Source data
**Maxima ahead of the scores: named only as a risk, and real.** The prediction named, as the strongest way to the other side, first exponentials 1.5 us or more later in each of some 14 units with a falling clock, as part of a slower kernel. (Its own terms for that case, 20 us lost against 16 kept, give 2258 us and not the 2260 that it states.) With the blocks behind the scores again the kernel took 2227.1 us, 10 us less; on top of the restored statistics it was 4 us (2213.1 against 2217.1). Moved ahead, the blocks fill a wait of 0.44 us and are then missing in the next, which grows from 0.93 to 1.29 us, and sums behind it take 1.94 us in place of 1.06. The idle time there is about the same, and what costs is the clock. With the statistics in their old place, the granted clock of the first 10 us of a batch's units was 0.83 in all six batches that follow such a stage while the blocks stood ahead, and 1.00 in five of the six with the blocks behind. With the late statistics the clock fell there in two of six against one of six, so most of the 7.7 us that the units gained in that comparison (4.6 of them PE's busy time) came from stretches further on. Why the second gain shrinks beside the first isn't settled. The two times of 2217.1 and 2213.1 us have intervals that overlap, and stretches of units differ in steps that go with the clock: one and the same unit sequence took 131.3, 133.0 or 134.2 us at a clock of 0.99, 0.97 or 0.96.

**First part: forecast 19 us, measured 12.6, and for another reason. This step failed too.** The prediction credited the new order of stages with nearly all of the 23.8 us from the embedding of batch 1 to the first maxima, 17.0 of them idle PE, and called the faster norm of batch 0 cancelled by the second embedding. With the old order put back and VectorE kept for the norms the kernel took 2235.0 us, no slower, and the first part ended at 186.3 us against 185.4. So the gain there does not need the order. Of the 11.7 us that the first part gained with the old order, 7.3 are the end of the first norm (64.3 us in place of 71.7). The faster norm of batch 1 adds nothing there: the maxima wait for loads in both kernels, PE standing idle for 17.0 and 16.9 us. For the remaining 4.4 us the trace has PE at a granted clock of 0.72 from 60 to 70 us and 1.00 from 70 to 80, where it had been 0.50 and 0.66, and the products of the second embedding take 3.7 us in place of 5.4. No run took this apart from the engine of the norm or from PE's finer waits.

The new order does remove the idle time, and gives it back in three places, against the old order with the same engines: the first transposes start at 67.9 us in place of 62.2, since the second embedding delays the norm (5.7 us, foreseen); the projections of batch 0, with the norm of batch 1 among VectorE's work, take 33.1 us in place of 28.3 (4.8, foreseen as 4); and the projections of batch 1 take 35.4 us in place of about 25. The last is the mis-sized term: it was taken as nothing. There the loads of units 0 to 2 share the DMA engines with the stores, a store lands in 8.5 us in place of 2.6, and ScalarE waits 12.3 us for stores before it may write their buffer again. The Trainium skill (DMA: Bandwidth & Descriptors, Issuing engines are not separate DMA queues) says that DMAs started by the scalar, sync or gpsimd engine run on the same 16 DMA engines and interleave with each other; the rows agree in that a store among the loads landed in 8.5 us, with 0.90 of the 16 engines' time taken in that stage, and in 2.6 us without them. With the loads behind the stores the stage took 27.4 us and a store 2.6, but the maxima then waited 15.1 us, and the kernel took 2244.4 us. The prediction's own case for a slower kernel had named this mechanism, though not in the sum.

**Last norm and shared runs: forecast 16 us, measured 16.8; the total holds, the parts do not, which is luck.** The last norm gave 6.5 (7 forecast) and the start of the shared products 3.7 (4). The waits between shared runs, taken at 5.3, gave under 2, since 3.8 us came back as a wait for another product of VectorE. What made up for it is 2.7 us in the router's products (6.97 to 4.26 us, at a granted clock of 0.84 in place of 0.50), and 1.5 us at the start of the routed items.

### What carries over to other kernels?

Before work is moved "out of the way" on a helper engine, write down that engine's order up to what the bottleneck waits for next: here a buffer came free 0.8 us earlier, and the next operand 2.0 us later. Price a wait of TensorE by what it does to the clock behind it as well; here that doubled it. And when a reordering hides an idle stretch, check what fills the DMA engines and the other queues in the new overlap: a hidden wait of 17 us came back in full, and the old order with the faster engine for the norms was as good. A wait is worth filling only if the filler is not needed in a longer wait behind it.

Directions for this task:
Write out every record, exactly as written.

Solution to the problem:
**Maxima ahead of the scores: named only as a risk, and real.** The prediction named, as the strongest way to the other side, first exponentials 1.5 us or more later in each of some 14 units with a falling clock, as part of a slower kernel. (Its own terms for that case, 20 us lost against 16 kept, give 2258 us and not the 2260 that it states.) With the blocks behind the scores again the kernel took 2227.1 us, 10 us less; on top of the restored statistics it was 4 us (2213.1 against 2217.1). Moved ahead, the blocks fill a wait of 0.44 us and are then missing in the next, which grows from 0.93 to 1.29 us, and sums behind it take 1.94 us in place of 1.06. The idle time there is about the same, and what costs is the clock. With the statistics in their old place, the granted clock of the first 10 us of a batch's units was 0.83 in all six batches that follow such a stage while the blocks stood ahead, and 1.00 in five of the six with the blocks behind. With the late statistics the clock fell there in two of six against one of six, so most of the 7.7 us that the units gained in that comparison (4.6 of them PE's busy time) came from stretches further on. Why the second gain shrinks beside the first isn't settled. The two times of 2217.1 and 2213.1 us have intervals that overlap, and stretches of units differ in steps that go with the clock: one and the same unit sequence took 131.3, 133.0 or 134.2 us at a clock of 0.99, 0.97 or 0.96.

**First part: forecast 19 us, measured 12.6, and for another reason. This step failed too.** The prediction credited the new order of stages with nearly all of the 23.8 us from the embedding of batch 1 to the first maxima, 17.0 of them idle PE, and called the faster norm of batch 0 cancelled by the second embedding. With the old order put back and VectorE kept for the norms the kernel took 2235.0 us, no slower, and the first part ended at 186.3 us against 185.4. So the gain there does not need the order. Of the 11.7 us that the first part gained with the old order, 7.3 are the end of the first norm (64.3 us in place of 71.7). The faster norm of batch 1 adds nothing there: the maxima wait for loads in both kernels, PE standing idle for 17.0 and 16.9 us. For the remaining 4.4 us the trace has PE at a granted clock of 0.72 from 60 to 70 us and 1.00 from 70 to 80, where it had been 0.50 and 0.66, and the products of the second embedding take 3.7 us in place of 5.4. No run took this apart from the engine of the norm or from PE's finer waits.

The new order does remove the idle time, and gives it back in three places, against the old order with the same engines: the first transposes start at 67.9 us in place of 62.2, since the second embedding delays the norm (5.7 us, foreseen); the projections of batch 0, with the norm of batch 1 among VectorE's work, take 33.1 us in place of 28.3 (4.8, foreseen as 4); and the projections of batch 1 take 35.4 us in place of about 25. The last is the mis-sized term: it was taken as nothing. There the loads of units 0 to 2 share the DMA engines with the stores, a store lands in 8.5 us in place of 2.6, and ScalarE waits 12.3 us for stores before it may write their buffer again. The Trainium skill (DMA: Bandwidth & Descriptors, Issuing engines are not separate DMA queues) says that DMAs started by the scalar, sync or gpsimd engine run on the same 16 DMA engines and interleave with each other; the rows agree in that a store among the loads landed in 8.5 us, with 0.90 of the 16 engines' time taken in that stage, and in 2.6 us without them. With the loads behind the stores the stage took 27.4 us and a store 2.6, but the maxima then waited 15.1 us, and the kernel took 2244.4 us. The prediction's own case for a slower kernel had named this mechanism, though not in the sum.

**Last norm and shared runs: forecast 16 us, measured 16.8; the total holds, the parts do not, which is luck.** The last norm gave 6.5 (7 forecast) and the start of the shared products 3.7 (4). The waits between shared runs, taken at 5.3, gave under 2, since 3.8 us came back as a wait for another product of VectorE. What made up for it is 2.7 us in the router's products (6.97 to 4.26 us, at a granted clock of 0.84 in place of 0.50), and 1.5 us at the start of the routed items.

### What carries over to other kernels?

Before work is moved "out of the way" on a helper engine, write down that engine's order up to what the bottleneck waits for next: here a buffer came free 0.8 us earlier, and the next operand 2.0 us later. Price a wait of TensorE by what it does to the clock behind it as well; here that doubled it. And when a reordering hides an idle stretch, check what fills the DMA engines and the other queues in the new overlap: a hidden wait of 17 us came back in full, and the old order with the faster engine for the norms was as good. A wait is worth filling only if the filler is not needed in a longer wait behind it.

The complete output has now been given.